L’erreur des autorités maliennes a toujours été de continuer à jouer le même jeu en accordant plus d’importance à cette famille qu’à toutes les autres populations du nord du Mali, quand bien même il est connu de tous que c’est d’elle que le feu est toujours parti. Cette situation crée la frustration au sein même de la communauté qui n’est pas des plus homogènes qui soit ! Est-il besoin ici de rappeler que la communauté touarègue est la seule du Mali à avoir conservé son organisation sociale intacte dans une république unitaire qui l’a abrogée partout ailleurs sur son territoire ? Un traitement de faveur que d’aucuns ne cessent de dénoncer.
D’ailleurs, souvent, lorsque le chef coutumier des Ifoghas s’est retrouvé du côté de l’Etat, il y a trouvé protection contre d’autres Touaregs. Un risque sur ses intérêts au sein de la communauté touarègue. Son enlèvement par les Imghads lors de la crise des années 1990 en était une parfaite illustration. L’on sait que les Ifoghas et de nombreuses tribus touarègues se regardent en chiens de faïence, justement à cause de cette pseudo-hégémonie de la famille Intallah. Une famille qui, pour préserver ses intérêts, est capable de sacrifier celui de toute une communauté qu’elle prétend représenter.
Comment comprendre qu’Alghabass Ag Intallah soit un « bon islamiste » pour la France et éligible à la table des négociations et non son chef de guerre à Ançar Eddine et cousin Iyad Ag Ghaly « un dangereux terroriste », dont la tête est mise à prix, mort ou vivant par la CIA ? Comment comprendre la volte-face et la création circonstancielle du MIA de recyclage des terroristes (Mouvement islamique de l’Azawad) mué en HCUA (Haut conseil pour l’Unité de l’Azawad) justement en pleine intervention militaire française au Mali et dont l’objectif était précisément à traquer les éléments terroristes dont ceux d’Ançar Eddine ? Rien qu’une volonté de préserver une position élitiste que tout le monde a forgée.
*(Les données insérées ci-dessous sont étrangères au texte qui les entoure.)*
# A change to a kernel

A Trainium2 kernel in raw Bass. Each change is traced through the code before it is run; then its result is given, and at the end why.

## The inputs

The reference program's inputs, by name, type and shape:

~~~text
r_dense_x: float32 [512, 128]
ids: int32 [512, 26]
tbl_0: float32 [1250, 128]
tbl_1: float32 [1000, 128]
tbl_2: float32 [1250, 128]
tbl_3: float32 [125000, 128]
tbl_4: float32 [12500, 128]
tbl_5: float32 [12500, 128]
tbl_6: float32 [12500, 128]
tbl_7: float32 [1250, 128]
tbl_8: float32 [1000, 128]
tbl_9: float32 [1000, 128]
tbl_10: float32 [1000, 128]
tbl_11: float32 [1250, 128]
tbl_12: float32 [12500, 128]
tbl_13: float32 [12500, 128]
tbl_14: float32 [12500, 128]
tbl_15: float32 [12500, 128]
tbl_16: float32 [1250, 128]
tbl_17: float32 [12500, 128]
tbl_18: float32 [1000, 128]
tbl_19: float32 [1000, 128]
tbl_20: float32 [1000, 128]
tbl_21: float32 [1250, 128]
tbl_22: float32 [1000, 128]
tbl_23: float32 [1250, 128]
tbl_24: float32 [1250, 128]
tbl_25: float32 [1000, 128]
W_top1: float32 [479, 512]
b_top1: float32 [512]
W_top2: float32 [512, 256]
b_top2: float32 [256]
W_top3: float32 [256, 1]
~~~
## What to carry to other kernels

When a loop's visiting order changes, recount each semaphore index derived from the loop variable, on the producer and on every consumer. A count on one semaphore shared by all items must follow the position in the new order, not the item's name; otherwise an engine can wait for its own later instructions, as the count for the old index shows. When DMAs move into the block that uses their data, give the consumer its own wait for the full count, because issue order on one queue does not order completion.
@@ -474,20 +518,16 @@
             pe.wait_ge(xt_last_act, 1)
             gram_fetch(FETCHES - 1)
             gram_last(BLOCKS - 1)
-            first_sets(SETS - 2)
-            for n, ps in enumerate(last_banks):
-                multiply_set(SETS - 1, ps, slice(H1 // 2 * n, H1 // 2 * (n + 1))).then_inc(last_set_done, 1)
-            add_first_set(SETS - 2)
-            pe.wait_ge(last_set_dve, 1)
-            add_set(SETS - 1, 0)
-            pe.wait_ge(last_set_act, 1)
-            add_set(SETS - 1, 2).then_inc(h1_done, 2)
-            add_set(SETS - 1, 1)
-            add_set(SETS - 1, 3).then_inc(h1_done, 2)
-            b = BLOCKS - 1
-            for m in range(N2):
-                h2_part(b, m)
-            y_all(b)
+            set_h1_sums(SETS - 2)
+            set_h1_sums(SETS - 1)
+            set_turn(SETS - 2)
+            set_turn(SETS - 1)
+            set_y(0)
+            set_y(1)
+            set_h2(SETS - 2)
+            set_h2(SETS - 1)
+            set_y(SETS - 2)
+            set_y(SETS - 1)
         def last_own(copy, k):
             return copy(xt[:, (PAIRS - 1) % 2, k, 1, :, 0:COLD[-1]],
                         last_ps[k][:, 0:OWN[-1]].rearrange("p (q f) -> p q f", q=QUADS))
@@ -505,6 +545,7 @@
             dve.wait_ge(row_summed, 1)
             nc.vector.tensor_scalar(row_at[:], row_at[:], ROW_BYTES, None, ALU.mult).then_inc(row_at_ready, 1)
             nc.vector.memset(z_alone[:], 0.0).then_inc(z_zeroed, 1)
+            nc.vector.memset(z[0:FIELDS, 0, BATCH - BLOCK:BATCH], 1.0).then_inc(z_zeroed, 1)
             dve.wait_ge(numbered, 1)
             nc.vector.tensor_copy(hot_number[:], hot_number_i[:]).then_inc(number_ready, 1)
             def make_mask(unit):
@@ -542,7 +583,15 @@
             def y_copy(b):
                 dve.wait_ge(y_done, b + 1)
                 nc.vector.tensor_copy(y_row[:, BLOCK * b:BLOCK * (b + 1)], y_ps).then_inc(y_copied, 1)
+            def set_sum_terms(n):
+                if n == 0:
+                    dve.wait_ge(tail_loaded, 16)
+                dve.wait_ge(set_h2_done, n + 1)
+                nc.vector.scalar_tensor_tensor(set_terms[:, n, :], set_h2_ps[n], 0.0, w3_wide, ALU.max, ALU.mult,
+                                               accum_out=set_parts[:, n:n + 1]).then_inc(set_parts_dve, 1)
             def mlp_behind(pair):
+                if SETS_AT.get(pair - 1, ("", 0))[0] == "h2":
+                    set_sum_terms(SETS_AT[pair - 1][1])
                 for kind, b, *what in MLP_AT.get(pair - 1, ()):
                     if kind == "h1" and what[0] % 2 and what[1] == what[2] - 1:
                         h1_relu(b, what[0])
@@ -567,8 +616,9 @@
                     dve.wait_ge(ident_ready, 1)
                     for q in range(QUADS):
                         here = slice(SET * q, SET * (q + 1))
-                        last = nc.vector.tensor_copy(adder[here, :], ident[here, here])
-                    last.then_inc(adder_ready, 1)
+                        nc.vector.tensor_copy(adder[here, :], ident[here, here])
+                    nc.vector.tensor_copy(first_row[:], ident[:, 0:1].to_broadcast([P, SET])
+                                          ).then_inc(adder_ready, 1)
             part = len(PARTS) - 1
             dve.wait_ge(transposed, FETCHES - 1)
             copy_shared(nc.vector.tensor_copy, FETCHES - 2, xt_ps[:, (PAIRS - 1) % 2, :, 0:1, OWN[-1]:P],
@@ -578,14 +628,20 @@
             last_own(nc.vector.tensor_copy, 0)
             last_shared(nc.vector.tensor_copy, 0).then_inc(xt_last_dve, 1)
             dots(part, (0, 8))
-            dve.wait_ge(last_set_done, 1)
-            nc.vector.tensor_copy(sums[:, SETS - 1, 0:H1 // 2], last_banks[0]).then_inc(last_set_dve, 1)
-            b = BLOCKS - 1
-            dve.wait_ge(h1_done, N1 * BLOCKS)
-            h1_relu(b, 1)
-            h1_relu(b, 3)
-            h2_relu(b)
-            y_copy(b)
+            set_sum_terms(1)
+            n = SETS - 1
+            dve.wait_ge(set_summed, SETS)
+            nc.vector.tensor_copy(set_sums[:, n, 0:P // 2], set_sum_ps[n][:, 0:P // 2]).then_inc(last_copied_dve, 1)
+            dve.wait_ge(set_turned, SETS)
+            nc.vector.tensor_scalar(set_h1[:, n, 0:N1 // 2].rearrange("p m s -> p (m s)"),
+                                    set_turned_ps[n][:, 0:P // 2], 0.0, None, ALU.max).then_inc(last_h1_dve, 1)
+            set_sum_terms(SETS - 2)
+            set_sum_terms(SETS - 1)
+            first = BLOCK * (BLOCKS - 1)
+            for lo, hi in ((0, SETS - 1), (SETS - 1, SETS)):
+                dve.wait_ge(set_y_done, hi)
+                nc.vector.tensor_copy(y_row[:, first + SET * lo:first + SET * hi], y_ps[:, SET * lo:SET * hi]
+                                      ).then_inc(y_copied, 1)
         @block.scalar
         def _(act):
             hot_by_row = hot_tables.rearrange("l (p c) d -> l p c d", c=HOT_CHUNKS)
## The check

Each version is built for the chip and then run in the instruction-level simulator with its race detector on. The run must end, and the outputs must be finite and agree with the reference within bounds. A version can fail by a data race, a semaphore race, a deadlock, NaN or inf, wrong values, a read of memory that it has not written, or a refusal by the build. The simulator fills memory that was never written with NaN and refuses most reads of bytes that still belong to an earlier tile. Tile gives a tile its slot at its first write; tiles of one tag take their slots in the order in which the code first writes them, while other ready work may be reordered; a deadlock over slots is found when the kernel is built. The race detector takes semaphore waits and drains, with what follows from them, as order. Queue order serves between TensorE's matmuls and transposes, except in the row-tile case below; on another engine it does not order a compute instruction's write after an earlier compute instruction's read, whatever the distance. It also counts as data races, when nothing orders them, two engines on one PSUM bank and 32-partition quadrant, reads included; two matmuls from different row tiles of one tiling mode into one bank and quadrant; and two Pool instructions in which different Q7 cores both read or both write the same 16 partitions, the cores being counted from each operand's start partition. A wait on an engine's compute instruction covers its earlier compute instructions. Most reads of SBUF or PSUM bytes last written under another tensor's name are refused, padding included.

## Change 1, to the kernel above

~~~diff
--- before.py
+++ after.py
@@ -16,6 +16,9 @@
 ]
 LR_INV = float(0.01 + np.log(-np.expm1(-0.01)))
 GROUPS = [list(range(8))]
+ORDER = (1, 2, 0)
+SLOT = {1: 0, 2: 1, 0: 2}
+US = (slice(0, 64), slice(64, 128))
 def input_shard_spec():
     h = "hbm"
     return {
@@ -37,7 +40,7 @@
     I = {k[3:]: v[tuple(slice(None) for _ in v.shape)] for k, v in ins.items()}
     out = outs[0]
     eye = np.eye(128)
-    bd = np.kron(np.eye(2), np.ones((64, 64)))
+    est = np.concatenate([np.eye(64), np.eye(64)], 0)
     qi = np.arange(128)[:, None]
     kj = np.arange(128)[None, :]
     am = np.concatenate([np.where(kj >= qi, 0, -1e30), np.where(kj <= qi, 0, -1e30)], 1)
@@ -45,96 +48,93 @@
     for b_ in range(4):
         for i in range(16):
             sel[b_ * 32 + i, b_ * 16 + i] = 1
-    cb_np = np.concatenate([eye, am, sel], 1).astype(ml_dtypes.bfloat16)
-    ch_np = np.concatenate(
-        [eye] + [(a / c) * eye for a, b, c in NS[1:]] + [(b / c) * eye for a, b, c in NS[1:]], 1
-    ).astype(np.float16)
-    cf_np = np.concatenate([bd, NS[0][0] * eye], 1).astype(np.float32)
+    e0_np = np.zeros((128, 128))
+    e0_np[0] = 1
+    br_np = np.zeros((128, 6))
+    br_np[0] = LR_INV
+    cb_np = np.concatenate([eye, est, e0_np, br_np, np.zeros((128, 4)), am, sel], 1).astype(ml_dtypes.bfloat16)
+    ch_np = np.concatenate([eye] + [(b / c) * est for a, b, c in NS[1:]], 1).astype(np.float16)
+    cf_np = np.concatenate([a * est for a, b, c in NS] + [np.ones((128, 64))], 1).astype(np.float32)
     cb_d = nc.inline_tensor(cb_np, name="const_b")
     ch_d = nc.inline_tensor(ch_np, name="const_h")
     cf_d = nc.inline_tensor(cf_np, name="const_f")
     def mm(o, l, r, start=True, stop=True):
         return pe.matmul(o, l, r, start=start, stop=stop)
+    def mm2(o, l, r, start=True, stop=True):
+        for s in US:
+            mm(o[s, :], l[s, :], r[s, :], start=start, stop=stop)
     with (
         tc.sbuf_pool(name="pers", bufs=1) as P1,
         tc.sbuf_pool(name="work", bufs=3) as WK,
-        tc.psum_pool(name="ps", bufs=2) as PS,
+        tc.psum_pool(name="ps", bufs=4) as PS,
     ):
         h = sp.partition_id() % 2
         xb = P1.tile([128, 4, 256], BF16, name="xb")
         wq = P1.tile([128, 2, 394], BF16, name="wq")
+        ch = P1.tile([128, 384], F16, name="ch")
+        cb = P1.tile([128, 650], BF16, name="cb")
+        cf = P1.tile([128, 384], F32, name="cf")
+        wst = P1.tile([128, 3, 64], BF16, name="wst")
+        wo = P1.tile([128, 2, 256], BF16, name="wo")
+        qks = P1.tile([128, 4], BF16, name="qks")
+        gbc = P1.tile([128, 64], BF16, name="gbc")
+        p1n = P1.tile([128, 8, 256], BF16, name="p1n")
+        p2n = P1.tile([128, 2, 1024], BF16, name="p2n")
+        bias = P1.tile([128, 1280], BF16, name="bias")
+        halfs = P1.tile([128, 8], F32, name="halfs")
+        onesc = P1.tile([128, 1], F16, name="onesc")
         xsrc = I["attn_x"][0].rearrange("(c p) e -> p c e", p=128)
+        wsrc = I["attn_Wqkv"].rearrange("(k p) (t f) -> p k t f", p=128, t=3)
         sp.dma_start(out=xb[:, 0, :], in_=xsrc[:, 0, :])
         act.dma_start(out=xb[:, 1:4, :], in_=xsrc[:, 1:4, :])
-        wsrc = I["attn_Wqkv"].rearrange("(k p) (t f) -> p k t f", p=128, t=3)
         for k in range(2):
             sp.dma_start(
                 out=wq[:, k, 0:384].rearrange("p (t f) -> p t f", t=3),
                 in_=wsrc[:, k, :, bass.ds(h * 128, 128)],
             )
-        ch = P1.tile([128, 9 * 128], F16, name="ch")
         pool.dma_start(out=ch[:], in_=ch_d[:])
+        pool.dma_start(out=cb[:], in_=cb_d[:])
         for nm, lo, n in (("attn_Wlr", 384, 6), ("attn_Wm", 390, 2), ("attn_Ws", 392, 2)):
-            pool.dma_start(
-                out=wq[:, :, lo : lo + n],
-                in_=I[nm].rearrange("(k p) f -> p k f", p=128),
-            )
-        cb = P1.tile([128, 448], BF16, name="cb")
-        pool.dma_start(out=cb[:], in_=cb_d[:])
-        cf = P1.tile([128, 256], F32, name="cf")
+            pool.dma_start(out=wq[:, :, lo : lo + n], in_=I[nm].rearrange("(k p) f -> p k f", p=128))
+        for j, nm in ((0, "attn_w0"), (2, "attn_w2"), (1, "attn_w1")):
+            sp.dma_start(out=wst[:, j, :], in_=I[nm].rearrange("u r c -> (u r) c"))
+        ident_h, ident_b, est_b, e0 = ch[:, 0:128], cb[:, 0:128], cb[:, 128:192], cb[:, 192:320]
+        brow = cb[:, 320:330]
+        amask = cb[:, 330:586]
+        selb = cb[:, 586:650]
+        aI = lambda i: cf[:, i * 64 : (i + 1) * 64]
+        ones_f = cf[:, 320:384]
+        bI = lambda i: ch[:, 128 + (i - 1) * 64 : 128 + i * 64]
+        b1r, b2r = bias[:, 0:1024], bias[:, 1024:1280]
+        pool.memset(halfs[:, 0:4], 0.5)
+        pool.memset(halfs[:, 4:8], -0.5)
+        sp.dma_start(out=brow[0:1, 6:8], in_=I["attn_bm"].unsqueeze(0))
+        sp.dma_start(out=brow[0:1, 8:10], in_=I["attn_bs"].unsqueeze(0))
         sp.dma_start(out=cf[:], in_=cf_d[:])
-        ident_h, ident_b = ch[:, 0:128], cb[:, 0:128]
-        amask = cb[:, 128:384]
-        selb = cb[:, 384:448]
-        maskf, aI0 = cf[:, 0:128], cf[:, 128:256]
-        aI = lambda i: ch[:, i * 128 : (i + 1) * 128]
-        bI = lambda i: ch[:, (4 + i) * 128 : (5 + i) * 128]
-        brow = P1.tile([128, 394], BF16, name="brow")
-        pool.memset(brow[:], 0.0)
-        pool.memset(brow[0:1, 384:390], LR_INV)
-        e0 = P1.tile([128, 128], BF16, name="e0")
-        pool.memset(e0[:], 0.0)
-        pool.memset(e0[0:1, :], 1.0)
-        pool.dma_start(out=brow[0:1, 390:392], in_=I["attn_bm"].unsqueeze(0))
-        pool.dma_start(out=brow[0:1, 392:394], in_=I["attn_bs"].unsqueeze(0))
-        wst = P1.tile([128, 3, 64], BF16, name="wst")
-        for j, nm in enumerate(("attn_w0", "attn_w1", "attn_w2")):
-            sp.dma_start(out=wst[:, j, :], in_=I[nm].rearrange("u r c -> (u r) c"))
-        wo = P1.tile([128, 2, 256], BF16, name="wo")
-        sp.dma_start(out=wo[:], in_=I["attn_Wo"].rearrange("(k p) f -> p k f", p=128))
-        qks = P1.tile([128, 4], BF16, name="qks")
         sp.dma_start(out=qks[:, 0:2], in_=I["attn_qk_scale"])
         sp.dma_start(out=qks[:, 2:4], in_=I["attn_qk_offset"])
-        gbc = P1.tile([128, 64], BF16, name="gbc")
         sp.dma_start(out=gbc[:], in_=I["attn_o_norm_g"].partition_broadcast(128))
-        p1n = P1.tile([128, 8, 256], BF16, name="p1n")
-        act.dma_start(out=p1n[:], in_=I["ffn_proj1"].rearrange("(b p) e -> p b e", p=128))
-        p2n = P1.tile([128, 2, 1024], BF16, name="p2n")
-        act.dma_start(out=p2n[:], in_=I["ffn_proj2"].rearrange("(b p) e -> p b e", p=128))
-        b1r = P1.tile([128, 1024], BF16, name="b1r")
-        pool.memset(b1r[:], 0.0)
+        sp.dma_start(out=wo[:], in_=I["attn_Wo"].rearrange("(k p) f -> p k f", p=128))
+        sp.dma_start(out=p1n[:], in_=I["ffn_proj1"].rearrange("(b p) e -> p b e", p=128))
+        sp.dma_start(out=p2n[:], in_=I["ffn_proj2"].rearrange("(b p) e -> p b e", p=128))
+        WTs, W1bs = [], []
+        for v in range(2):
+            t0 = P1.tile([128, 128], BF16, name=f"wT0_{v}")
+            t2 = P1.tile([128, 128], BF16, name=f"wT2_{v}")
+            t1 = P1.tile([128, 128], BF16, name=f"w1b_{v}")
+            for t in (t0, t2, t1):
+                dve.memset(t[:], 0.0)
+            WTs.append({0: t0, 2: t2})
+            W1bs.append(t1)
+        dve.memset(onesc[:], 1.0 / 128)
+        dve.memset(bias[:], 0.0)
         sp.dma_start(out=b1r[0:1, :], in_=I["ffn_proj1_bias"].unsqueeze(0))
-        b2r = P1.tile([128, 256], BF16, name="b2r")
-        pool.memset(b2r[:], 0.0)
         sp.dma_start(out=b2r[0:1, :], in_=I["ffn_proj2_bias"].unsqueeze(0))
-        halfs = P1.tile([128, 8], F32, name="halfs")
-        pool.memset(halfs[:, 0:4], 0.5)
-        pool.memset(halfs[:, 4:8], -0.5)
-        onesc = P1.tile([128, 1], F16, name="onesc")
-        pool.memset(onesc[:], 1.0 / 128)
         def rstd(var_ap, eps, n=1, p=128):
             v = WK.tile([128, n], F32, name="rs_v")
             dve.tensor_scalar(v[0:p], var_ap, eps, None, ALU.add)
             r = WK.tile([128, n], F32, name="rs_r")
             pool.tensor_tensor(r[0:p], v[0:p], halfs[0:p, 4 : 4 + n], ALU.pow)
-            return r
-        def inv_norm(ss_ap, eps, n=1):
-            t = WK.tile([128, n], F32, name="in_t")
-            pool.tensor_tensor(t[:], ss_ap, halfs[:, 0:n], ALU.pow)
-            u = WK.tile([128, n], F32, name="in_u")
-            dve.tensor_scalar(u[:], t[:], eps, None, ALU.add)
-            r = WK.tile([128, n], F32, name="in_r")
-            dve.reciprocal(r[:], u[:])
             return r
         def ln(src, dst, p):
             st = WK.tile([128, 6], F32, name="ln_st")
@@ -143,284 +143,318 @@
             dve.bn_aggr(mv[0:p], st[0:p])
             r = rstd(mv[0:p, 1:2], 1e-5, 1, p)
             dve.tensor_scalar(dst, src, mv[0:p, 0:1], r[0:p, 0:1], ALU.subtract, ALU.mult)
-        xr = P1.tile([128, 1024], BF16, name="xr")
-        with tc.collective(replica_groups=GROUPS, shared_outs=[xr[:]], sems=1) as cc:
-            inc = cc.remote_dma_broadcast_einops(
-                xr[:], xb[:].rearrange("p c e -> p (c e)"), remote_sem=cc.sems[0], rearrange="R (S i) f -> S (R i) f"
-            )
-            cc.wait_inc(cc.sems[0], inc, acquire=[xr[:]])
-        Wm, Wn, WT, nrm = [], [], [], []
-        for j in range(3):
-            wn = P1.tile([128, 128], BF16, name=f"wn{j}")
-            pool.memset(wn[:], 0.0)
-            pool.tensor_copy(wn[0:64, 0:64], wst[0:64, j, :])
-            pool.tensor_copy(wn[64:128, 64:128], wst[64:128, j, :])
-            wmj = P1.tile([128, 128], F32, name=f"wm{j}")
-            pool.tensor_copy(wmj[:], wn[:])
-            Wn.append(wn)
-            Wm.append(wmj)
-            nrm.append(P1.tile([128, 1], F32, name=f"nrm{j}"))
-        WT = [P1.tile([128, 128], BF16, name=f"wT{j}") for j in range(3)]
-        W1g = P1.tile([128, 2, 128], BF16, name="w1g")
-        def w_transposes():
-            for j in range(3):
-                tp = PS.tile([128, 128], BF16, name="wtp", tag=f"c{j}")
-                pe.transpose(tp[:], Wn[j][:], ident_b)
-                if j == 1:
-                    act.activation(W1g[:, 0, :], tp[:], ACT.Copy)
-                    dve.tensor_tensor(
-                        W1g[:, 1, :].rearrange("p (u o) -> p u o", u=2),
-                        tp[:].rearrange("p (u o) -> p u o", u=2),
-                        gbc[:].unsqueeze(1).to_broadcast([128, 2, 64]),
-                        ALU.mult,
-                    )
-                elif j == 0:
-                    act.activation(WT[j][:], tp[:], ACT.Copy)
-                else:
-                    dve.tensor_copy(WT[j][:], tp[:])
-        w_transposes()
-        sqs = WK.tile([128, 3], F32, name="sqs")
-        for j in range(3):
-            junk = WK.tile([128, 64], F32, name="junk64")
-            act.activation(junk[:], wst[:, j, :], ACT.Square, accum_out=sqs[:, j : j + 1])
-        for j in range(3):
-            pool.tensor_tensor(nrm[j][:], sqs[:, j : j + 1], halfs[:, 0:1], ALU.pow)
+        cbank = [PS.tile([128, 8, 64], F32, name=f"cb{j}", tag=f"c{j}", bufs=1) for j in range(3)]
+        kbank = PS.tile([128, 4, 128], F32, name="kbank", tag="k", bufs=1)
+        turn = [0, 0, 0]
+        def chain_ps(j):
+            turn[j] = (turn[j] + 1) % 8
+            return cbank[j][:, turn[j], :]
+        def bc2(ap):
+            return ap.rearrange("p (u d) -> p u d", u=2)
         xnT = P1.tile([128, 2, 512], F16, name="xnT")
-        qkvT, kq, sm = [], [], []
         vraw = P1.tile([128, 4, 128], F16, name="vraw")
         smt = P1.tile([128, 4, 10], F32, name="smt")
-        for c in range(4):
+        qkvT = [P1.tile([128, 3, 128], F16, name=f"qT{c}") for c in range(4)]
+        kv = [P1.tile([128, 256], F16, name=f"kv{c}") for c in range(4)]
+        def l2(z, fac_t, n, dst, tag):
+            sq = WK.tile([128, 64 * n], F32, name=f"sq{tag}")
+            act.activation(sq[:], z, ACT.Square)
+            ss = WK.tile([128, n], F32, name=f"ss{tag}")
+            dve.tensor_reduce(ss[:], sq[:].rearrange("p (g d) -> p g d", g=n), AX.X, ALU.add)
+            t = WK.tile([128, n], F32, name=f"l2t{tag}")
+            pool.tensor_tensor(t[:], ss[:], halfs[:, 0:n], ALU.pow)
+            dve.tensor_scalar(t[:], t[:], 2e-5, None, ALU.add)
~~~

L’Etat hypocrite…ou naïf ?
Dès l’annonce du décès de l’homme, le Chef de l’Etat, le chef du gouvernement et plusieurs personnalités politiques et civiles ont rendu un hommage mérité à ce « patriote infatigable » et « artisan de la paix auquel la nation meurtrie du Mali reste indéfiniment reconnaissante ».
Mais la réalité était toute autre et ni le président IBK ni son Premier ministre, Mara (surtout lui), encore moins le peuple du Mali dans son écrasante majorité ne sont dupes. Chacun devait, au nom de l’Etat ou de l’islam regretter et s’émouvoir de la mort d’un citoyen, d’un semblable, mais chacune de ces personnes savait en son for intérieur qu’Intallah Ag Attaher n’était pas ce bâtisseur de la paix qu’on croyait.
Tel père, tel fils ?
Rendre hommage à cet homme était un acte républicain de haute posture et il ne pouvait en être autrement. Les psychologues et plus logiques diraient que les derniers actes du patriarche n’étaient pas réfléchis car pouvant relever du délire. Car, l’homme était en réalité assez fatigué physiquement et mentalement traumatisé. Il n’avait plus d’avenir, mais que de souvenirs.
Aussi pensons-nous qu’il mérite de reposer en paix et le peuple du Mali doit retrouver enfin la paix qu’il a tant recherchée. Mais nous ne jugerons pas le fils par les actes du père. Ce serait irrationnel. Plein succès donc à Mohamed Ag Intallah, le nouvel amenokal de Kidal, même si l’on sait que son avènement n’influerait pas radicalement sur la position de la famille. Le vieux a eu suffisamment de temps pour inculquer à ses enfants ses idéaux rebelles.